Use SelectKBest from sklearn.feature_selection to select the top k features based on a scoring function. Initialize it with a score function like f_classif and the number of features k, then fit it to your data and transform your features.
📐

Syntax

The basic syntax for using SelectKBest is:

  • SelectKBest(score_func, k): Creates a selector that picks the top k features based on the score_func.
  • score_func: A function that scores each feature, e.g., f_classif for classification tasks.
  • k: Number of top features to select.
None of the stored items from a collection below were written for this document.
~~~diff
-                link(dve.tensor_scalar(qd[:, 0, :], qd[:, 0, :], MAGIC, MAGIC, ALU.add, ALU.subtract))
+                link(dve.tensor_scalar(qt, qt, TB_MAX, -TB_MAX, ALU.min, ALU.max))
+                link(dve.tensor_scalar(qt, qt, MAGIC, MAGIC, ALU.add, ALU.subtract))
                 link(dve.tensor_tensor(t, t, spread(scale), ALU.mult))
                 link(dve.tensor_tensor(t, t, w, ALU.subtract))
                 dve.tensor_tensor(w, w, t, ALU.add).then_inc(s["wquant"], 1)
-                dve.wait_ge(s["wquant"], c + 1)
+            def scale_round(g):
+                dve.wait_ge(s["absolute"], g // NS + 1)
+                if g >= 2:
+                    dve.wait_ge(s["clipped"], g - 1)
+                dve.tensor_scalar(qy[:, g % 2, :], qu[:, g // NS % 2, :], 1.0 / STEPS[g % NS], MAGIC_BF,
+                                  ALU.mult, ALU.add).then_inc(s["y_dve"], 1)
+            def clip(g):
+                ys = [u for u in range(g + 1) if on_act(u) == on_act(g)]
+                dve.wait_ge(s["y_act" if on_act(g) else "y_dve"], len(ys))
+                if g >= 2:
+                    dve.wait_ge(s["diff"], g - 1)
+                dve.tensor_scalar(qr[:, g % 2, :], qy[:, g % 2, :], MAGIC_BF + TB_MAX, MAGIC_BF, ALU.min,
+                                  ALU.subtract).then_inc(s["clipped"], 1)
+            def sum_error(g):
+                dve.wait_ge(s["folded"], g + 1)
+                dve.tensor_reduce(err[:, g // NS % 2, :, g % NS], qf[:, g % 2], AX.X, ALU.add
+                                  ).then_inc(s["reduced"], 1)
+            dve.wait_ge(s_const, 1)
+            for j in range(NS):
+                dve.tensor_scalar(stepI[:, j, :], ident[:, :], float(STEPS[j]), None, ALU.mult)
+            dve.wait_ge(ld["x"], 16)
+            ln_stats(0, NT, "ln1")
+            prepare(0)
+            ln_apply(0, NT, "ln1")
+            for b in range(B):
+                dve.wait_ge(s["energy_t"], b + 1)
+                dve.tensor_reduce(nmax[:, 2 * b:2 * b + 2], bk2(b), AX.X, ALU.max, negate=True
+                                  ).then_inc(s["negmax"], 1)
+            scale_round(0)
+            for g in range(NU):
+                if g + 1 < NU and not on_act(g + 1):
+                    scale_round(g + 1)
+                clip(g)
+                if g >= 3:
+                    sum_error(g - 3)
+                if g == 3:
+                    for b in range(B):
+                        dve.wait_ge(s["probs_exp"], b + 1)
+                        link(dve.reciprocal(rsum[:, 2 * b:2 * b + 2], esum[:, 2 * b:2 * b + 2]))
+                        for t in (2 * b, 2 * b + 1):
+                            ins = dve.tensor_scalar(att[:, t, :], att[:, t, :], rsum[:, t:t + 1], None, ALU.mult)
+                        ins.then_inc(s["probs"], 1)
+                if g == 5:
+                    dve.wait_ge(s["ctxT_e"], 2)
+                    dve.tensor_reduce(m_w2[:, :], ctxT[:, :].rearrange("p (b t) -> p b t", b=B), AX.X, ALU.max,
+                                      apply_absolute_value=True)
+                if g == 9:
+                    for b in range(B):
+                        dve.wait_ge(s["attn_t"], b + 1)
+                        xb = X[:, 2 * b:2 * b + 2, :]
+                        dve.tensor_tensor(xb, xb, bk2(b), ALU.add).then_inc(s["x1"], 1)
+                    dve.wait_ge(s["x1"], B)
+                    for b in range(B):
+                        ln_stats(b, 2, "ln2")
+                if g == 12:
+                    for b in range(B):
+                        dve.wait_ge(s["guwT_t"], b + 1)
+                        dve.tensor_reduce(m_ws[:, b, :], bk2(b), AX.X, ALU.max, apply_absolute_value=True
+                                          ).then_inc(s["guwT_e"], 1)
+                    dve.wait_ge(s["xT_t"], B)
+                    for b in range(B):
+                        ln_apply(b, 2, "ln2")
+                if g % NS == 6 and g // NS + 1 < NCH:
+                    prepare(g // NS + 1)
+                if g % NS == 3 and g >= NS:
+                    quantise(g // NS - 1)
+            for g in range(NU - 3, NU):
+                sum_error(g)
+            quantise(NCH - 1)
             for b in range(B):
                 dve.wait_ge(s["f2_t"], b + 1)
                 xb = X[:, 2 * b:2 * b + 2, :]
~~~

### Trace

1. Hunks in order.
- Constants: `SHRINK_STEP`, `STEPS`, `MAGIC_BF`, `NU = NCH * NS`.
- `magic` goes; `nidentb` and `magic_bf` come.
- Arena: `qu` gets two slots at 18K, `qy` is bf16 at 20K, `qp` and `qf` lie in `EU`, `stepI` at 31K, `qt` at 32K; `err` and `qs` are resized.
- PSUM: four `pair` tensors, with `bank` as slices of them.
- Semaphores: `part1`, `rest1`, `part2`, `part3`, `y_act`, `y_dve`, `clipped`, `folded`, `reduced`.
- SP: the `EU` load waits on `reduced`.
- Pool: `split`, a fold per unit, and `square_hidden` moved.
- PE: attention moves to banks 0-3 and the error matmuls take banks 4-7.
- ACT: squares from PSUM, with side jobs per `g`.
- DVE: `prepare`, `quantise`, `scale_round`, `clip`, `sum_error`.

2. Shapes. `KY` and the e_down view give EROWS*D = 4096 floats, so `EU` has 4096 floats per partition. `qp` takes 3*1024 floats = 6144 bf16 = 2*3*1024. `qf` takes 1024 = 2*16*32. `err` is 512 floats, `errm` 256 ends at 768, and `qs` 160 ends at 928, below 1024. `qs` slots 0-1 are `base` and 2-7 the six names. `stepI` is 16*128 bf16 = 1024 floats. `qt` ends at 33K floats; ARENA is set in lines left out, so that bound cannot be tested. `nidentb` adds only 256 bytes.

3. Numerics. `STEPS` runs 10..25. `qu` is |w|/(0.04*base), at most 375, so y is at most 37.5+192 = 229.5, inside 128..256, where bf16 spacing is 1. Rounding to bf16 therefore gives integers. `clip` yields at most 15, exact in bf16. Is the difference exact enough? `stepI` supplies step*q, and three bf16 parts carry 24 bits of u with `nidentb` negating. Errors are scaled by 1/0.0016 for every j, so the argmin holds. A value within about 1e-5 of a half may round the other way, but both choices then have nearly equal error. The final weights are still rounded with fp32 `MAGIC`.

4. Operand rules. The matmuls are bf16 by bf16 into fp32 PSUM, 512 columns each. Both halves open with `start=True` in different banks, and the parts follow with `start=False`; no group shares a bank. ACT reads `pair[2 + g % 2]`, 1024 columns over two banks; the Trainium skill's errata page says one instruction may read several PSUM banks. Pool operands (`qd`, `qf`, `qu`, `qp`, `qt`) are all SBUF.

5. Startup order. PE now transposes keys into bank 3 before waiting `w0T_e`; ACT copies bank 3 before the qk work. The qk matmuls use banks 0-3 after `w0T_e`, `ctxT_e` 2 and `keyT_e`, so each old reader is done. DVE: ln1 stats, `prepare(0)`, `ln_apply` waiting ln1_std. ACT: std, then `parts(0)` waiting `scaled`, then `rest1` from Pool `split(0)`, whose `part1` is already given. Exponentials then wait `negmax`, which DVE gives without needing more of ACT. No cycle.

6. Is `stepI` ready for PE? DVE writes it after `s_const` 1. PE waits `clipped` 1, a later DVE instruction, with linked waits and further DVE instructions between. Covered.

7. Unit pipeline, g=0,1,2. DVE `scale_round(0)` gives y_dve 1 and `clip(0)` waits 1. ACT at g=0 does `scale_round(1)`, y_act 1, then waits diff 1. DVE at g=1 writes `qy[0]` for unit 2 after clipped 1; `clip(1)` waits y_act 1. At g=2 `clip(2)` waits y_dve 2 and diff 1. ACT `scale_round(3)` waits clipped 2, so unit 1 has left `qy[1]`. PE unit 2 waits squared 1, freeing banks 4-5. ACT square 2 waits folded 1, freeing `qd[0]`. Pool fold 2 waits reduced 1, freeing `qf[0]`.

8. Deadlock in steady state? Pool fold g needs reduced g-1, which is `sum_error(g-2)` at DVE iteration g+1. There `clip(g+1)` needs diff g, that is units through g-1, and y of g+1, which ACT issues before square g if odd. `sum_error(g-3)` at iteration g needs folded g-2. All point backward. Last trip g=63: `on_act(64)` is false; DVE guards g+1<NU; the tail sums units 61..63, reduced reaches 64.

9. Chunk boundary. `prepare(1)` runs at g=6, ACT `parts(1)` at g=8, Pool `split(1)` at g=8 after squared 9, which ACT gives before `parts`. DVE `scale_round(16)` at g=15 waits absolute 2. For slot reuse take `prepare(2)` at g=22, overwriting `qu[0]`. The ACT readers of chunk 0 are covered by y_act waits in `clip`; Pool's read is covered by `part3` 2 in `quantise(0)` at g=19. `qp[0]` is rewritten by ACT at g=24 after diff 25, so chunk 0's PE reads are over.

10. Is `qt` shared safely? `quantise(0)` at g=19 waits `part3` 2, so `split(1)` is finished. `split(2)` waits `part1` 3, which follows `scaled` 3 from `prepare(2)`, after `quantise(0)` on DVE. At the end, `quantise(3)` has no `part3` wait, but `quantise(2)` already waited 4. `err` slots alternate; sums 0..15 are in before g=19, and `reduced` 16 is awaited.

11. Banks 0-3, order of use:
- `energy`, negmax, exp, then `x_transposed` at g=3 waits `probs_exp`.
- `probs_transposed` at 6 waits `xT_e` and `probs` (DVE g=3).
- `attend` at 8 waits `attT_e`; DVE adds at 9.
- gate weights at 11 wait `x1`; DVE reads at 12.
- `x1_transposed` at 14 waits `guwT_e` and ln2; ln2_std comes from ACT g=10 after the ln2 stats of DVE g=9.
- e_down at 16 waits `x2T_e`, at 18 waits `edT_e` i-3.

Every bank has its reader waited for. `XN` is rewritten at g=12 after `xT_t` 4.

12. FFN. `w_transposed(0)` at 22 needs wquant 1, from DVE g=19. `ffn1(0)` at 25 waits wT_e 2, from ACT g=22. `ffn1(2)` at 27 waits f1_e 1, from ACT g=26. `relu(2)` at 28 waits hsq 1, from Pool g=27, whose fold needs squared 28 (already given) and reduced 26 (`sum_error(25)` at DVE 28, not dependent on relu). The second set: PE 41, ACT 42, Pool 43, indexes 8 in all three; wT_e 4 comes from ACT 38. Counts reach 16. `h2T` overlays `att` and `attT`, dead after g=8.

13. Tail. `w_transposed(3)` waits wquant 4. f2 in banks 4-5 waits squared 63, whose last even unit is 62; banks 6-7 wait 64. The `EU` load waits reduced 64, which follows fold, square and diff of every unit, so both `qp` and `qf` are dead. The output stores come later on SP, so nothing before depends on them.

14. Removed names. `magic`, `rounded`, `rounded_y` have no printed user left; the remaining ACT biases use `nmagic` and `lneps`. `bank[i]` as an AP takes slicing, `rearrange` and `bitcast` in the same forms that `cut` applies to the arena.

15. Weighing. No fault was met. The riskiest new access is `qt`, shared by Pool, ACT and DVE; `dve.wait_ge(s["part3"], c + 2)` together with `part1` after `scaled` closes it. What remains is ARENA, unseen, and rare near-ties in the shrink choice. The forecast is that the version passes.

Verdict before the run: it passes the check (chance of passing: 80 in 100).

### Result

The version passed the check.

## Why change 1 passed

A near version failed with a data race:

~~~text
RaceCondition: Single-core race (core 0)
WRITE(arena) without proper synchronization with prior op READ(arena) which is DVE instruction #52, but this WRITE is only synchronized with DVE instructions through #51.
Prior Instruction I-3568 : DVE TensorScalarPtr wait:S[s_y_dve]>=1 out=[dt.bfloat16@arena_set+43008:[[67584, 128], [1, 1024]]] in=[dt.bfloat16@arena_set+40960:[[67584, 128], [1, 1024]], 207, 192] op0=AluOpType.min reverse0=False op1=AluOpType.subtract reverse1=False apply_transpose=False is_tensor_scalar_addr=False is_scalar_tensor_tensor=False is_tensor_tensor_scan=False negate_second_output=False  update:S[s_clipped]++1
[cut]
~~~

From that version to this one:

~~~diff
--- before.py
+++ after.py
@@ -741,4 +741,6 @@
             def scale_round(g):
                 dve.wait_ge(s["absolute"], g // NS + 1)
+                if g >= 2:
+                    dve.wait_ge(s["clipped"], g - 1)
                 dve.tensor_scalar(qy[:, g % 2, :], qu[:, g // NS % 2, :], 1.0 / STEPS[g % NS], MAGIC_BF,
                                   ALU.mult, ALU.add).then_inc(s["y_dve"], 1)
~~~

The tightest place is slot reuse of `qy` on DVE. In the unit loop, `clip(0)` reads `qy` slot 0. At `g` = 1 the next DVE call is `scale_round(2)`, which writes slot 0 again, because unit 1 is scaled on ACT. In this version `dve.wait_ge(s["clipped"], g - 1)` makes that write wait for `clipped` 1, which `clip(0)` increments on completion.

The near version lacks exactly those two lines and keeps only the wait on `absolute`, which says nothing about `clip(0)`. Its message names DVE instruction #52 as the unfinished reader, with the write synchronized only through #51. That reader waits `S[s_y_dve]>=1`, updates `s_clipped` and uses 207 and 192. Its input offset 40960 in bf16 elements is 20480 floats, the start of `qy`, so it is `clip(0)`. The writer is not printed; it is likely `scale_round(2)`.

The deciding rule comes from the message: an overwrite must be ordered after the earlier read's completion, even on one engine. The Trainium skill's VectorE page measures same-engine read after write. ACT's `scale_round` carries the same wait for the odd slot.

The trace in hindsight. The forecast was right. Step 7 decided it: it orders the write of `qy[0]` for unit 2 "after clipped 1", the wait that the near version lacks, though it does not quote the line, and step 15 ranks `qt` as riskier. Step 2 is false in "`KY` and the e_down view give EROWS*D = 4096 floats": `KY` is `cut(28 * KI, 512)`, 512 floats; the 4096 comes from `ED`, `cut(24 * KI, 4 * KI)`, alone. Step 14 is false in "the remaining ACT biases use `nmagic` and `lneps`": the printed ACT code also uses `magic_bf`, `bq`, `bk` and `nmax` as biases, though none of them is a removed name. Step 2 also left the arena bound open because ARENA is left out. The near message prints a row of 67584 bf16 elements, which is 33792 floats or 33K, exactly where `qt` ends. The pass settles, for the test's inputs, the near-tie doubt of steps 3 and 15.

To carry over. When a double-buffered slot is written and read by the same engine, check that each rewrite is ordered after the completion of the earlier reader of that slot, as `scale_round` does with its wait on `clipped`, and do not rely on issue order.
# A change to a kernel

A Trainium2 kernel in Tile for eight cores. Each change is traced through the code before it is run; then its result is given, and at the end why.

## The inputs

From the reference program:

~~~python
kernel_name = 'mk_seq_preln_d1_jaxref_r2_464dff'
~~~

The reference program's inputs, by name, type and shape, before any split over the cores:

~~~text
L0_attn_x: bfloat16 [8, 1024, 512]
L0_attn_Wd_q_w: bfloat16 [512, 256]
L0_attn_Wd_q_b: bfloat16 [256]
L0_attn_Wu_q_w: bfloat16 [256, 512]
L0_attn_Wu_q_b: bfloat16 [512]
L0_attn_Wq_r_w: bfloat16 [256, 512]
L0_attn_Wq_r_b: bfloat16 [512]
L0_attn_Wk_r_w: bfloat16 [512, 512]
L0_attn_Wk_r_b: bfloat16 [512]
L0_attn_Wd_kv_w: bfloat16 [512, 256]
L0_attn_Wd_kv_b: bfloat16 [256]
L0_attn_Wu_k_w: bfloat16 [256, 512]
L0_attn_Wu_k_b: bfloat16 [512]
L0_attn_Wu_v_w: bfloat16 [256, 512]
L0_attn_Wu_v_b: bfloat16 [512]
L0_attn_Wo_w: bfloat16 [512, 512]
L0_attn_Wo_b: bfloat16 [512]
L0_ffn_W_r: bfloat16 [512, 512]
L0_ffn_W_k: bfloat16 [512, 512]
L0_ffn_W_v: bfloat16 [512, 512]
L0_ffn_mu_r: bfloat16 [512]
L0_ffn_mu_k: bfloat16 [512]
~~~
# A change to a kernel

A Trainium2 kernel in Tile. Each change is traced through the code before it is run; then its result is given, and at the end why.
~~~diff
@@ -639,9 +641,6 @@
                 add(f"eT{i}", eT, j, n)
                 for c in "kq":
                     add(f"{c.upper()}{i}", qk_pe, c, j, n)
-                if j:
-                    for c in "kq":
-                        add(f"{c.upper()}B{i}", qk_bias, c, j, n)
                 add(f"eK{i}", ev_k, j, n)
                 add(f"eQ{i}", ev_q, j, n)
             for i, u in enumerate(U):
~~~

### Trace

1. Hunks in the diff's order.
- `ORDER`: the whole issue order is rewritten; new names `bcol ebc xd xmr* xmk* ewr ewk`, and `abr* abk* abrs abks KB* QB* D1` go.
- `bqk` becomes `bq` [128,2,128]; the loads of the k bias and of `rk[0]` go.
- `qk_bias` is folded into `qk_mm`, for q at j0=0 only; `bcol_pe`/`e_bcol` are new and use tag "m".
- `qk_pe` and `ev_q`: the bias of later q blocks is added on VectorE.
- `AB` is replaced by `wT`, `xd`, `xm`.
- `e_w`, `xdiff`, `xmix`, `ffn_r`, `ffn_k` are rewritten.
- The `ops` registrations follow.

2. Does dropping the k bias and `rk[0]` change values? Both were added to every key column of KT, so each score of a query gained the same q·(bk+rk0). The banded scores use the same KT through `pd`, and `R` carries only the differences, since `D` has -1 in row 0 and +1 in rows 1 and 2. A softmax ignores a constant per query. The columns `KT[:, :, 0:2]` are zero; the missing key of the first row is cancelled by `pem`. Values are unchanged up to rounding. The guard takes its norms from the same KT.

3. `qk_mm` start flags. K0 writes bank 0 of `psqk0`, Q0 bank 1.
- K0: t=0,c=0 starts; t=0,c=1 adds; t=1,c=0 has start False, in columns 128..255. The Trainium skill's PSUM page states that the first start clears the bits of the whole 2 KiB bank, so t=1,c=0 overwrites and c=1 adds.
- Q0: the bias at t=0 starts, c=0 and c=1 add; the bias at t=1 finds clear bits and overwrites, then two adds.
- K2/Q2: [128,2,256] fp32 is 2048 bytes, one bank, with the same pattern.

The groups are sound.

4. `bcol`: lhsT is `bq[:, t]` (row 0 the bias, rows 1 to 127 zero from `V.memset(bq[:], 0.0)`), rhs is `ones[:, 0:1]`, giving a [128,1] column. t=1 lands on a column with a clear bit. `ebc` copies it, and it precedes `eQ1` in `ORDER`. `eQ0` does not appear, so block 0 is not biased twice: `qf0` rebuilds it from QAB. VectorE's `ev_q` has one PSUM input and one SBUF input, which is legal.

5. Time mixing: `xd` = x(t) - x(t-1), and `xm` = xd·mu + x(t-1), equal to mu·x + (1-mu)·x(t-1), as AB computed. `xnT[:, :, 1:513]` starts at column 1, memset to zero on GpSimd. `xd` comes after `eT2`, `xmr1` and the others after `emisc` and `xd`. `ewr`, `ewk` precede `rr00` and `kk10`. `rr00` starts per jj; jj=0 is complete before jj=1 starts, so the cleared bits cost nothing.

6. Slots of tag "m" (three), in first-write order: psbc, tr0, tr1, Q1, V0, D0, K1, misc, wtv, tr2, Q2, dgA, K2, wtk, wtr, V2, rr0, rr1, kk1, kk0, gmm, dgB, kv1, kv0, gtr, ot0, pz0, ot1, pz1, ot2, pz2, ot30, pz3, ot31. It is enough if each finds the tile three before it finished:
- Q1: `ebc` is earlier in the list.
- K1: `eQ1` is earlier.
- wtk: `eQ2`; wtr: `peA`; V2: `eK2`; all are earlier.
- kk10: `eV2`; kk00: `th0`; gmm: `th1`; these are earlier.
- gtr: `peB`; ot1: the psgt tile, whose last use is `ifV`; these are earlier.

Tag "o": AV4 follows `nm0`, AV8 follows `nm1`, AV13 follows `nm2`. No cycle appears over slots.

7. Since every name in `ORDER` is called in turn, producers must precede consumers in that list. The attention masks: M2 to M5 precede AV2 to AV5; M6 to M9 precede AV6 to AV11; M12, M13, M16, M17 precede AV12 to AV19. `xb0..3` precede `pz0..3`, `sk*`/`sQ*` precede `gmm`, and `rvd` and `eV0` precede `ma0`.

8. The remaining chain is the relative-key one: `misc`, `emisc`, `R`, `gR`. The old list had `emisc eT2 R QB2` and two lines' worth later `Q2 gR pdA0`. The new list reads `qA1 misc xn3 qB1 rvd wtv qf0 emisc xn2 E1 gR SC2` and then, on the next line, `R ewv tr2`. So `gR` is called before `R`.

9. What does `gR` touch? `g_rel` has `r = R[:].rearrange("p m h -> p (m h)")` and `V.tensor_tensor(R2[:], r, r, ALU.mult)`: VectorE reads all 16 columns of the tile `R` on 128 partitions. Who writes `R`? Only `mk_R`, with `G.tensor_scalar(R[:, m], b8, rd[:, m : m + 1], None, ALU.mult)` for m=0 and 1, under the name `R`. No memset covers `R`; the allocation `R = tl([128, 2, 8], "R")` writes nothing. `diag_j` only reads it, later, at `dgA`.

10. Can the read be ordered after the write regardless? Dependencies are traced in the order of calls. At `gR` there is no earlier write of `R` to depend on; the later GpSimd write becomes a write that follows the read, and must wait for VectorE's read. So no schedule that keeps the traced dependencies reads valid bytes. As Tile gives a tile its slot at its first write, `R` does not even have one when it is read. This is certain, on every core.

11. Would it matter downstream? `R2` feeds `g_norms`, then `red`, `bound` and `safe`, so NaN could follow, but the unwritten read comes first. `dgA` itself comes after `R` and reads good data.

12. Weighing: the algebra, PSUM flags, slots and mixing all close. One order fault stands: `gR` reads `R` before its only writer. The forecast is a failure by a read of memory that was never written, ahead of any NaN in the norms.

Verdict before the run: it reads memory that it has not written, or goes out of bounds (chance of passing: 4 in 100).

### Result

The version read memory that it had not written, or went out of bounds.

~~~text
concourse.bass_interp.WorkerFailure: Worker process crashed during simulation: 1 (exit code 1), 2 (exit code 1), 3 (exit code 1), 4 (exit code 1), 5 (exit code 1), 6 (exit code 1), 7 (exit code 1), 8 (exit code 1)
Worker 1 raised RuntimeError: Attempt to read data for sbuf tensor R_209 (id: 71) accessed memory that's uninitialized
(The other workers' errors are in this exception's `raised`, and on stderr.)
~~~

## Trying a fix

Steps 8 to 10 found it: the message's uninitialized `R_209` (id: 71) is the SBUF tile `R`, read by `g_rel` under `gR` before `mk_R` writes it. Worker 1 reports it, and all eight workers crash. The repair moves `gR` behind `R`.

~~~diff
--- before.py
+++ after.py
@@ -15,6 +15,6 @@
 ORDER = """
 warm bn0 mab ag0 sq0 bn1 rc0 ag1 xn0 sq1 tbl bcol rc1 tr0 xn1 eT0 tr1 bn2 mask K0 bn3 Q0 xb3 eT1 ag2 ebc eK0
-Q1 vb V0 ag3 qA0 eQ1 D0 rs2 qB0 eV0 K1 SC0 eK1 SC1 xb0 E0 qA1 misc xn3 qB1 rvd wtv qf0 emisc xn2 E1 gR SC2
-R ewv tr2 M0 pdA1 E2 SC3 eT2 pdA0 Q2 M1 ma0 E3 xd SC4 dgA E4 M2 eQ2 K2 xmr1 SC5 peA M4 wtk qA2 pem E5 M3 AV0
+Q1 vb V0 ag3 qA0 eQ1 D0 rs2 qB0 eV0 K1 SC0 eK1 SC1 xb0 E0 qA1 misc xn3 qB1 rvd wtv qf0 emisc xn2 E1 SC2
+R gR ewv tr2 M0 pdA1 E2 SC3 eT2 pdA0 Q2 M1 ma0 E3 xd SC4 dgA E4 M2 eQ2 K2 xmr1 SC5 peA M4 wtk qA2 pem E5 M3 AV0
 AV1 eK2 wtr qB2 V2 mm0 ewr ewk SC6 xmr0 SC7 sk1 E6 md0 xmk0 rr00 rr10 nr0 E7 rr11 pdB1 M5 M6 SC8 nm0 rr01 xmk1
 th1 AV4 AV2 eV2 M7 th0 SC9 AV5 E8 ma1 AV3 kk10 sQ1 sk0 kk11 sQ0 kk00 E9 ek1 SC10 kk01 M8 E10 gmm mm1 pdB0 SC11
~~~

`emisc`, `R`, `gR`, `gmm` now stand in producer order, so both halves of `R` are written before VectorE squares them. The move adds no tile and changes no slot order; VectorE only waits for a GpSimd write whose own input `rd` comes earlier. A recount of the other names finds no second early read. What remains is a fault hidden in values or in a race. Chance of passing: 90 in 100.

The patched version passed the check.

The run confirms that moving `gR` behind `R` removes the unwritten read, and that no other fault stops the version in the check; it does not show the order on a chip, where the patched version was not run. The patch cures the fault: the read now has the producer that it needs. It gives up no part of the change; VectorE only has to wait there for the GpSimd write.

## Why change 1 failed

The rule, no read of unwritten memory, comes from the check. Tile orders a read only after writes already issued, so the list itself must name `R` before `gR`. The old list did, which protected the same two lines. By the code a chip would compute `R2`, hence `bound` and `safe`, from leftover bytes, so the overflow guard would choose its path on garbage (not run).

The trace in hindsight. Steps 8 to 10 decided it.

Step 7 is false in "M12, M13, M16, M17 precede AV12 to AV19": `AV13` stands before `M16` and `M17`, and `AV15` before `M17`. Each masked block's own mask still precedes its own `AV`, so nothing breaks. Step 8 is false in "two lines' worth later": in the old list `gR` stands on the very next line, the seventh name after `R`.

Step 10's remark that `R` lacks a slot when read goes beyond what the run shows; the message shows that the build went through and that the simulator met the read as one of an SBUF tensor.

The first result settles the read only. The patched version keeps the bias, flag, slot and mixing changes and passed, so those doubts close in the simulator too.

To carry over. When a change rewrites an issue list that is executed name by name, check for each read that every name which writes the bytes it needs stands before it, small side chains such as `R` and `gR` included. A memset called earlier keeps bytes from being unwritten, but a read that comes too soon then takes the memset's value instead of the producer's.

Use k='all' to keep all features.
  • Use fit(X, y) to compute scores and transform(X) to reduce features.
python
from sklearn.feature_selection import SelectKBest, f_classif

selector = SelectKBest(score_func=f_classif, k=3)
X_new = selector.fit_transform(X, y)
💻

Example

This example shows how to select the top 2 features from the Iris dataset using SelectKBest with the f_classif scoring function.

python
from sklearn.datasets import load_iris
from sklearn.feature_selection import SelectKBest, f_classif

# Load data
iris = load_iris()
X, y = iris.data, iris.target

# Select top 2 features
selector = SelectKBest(score_func=f_classif, k=2)
X_new = selector.fit_transform(X, y)

print('Original shape:', X.shape)
print('Reduced shape:', X_new.shape)
print('Selected feature indices:', selector.get_support(indices=True))
Output
Original shape: (150, 4) Reduced shape: (150, 2) Selected feature indices: [2 3]
⚠️

Common Pitfalls

Common mistakes when using SelectKBest include:

  • Not fitting the selector with both features X and target y, which is required for scoring functions like f_classif.
  • Choosing k larger than the number of features, which causes an error.
  • Forgetting to transform the data after fitting, so the feature selection is not applied.
  • Using an incompatible scoring function for the task (e.g., regression vs classification).
python
from sklearn.feature_selection import SelectKBest, f_classif

# Wrong: forgetting y in fit
# selector = SelectKBest(score_func=f_classif, k=2)
# selector.fit(X)  # This will raise an error

# Right way:
selector = SelectKBest(score_func=f_classif, k=2)
selector.fit(X, y)
X_new = selector.transform(X)
📊

Quick Reference

ParameterDescription
score_funcFunction to score features (e.g., f_classif, chi2)
kNumber of top features to select (int or 'all')
fit(X, y)Compute scores using features X and target y
transform(X)Reduce X to selected features
get_support()Boolean mask of selected features
get_support(indices=True)Indices of selected features

Key Takeaways

SelectKBest selects top features based on a scoring function and number k.
Always fit SelectKBest with both features and target to compute scores correctly.
Use transform() after fitting to reduce your feature set.
Choose a scoring function that matches your task type (classification or regression).
Check selected feature indices with get_support() to understand which features remain.